Uma base de dados em linha nova que combina sintomas, antecedentes familiares e a informação arranjando em seqüência genética está apressando a busca para as doenças causadas por um único gene desonesto. Como descrito em um artigo na introdução de Maio da Mutação Humana, a base de dados, conhecida como PhenoDB, permite todo o clínico de documentar casos de doenças genéticas incomuns para a análise por pesquisadores na Faculdade de Medicina da Universidade Johns Hopkins ou na Faculdade de Baylor da Medicina em Houston. Se um comitê da revisão concorda que o paciente pode certamente ter uma doença genética previamente desconhecida, o paciente e alguns de seus membros da família podem ser oferecidos o teste genético detalhado livre em um esforço para identificar o culpado da doença.
“PhenoDB é muito mais útil do que I pensou mesmo que seria,” diz Ada Hamosh, M.D., M.P.H., um professor no Instituto de McKusick-Nathans da Medicina Genética na Faculdade de Medicina da Universidade Johns Hopkins. “Trazer toda esta informação é junto crucial a figurar para fora o que nossas variações genéticas significam.” A base de dados é projectada capturar um bando da informação estandardizada sobre o fenótipo, que Hamosh define como “alguns característicos de uma pessoa” - sintomas, história pessoal e da família da saúde, aparência, Etc.

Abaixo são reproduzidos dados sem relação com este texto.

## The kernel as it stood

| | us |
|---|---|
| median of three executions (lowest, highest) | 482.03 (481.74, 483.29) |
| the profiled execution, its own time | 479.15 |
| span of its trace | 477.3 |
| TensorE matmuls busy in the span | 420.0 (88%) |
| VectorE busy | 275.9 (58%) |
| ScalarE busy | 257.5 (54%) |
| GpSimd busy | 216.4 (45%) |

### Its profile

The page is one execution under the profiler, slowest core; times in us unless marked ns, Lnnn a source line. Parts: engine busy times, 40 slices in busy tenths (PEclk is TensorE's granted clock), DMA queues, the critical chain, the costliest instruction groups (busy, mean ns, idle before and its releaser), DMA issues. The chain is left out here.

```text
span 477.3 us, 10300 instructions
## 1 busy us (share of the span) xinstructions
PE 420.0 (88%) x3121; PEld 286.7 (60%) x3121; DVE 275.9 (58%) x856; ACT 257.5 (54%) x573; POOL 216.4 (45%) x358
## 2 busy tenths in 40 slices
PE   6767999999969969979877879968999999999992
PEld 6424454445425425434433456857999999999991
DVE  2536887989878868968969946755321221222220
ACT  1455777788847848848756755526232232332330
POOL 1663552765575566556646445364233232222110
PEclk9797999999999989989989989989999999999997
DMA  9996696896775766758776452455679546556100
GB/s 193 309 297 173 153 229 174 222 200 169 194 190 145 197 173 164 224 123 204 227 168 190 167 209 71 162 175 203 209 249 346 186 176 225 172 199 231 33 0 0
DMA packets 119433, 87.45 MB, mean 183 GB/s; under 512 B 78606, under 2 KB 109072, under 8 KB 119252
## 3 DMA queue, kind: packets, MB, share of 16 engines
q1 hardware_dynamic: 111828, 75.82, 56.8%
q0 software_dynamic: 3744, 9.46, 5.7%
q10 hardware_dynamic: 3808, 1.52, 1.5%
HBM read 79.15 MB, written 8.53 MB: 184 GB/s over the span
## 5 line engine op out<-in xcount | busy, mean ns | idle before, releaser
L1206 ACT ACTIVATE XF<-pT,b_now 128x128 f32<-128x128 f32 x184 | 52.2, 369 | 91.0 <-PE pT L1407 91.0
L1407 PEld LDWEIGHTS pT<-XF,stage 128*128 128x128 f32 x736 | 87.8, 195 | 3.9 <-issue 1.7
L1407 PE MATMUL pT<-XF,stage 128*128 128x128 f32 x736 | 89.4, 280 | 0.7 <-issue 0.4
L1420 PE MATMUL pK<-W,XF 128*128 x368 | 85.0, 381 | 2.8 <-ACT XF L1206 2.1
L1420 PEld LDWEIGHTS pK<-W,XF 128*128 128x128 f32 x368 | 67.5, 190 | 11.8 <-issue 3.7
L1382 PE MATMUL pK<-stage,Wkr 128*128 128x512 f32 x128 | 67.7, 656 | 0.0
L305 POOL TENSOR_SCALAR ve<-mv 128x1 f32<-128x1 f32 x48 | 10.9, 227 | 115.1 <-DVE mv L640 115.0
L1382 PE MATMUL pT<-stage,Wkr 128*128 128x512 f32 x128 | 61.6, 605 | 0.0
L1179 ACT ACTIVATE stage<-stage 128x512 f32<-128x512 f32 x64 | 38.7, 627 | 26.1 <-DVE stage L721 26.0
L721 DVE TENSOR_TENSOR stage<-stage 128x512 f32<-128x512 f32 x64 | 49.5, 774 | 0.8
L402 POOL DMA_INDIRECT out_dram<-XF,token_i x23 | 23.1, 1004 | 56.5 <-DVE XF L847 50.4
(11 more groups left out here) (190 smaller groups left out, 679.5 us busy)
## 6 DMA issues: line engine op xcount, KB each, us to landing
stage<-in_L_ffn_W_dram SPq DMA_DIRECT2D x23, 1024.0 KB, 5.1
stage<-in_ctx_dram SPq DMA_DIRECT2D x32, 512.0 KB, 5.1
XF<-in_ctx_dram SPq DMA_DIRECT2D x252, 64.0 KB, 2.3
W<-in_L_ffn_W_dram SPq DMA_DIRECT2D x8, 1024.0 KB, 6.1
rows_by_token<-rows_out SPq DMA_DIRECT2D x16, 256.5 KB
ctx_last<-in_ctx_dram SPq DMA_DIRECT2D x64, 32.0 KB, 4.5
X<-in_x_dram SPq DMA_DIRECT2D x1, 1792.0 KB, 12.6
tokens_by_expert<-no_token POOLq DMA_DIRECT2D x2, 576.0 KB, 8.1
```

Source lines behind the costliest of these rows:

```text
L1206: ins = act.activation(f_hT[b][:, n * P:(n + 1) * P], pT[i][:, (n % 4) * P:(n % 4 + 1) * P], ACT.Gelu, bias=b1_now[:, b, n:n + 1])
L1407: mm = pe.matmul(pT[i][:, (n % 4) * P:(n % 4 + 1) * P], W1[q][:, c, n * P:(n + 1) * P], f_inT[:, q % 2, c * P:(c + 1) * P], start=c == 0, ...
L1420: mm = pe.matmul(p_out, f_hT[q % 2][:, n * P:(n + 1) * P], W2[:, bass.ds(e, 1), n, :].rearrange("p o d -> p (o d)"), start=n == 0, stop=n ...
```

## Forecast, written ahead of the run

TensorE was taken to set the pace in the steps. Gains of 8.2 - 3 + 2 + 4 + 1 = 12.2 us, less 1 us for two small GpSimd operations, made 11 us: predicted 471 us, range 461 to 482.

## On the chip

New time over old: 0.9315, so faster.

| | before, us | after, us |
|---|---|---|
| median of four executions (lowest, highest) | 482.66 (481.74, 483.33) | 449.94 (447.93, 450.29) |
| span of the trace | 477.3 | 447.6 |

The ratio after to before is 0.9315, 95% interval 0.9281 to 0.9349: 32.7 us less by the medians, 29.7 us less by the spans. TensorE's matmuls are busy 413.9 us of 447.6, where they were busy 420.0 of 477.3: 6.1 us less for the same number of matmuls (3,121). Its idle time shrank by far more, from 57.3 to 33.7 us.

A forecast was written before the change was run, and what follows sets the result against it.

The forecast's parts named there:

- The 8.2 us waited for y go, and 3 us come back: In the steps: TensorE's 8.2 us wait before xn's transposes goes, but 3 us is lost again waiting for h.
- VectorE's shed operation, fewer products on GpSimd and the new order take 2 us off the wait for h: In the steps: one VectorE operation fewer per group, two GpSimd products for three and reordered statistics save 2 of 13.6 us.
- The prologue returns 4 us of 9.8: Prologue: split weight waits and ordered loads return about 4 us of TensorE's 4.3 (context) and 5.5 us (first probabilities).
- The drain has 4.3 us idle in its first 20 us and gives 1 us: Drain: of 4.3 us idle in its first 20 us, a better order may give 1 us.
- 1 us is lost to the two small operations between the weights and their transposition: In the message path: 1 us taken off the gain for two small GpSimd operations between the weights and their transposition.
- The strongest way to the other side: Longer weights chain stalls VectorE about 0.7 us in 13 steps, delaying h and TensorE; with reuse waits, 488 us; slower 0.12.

Hamosh e outro desenvolveram PhenoDB para o Centro para a Genómica Mendelian (BHCMG), uma iniciativa de quatro anos de Baylor-Hopkins que, junto com suas contrapartes na Universidade de Yale e na Universidade de Washington, fosse cobrada com a descoberta das raizes genéticas de cada desordem causada por um único gene defeituoso. Há as 3.000 desordens herdadas calculadas que foram descritos fenotìpica nos papéis científicos mas os cujos as causas genéticas não foram localizadas ainda, Hamosh diz, mas desde que muitas desordens do único-gene são extremamente raras, suspeita que muito mais não as fizeram ainda na literatura.
Os Centros para a Genómica Mendelian têm uma ferramenta poderosa em sua eliminação, conhecida como arranjar em seqüência inteiro-exome. Apenas há alguns anos atrás, Hamosh explica, um geneticista que tenta diagnosticar a causa de uma doença herdada faria uma suposição educada baseada nos sinais e nos sintomas do paciente sobre que o gene pôde ser culpado, e pedida um teste desse gene. Se o teste voltou negativo para uma mutação, pediria um teste de um gene diferente, e assim por diante. Mas arranjar em seqüência inteiro-exome, em que aproximadamente 90% dos genes de uma pessoa são arranjados em seqüência ao mesmo tempo, tem crescido firmemente mais barato, e ele é esta ferramenta que os Centros se usarão para capturar a informação arranjando em seqüência genética (arranjar em seqüência do inteiro-genoma é o passo seguinte, mas permanece demasiado caro para muitos usos, notas de Hamosh, porque inclui todo o ADN de uma pessoa, mais de que não contem nenhum gene).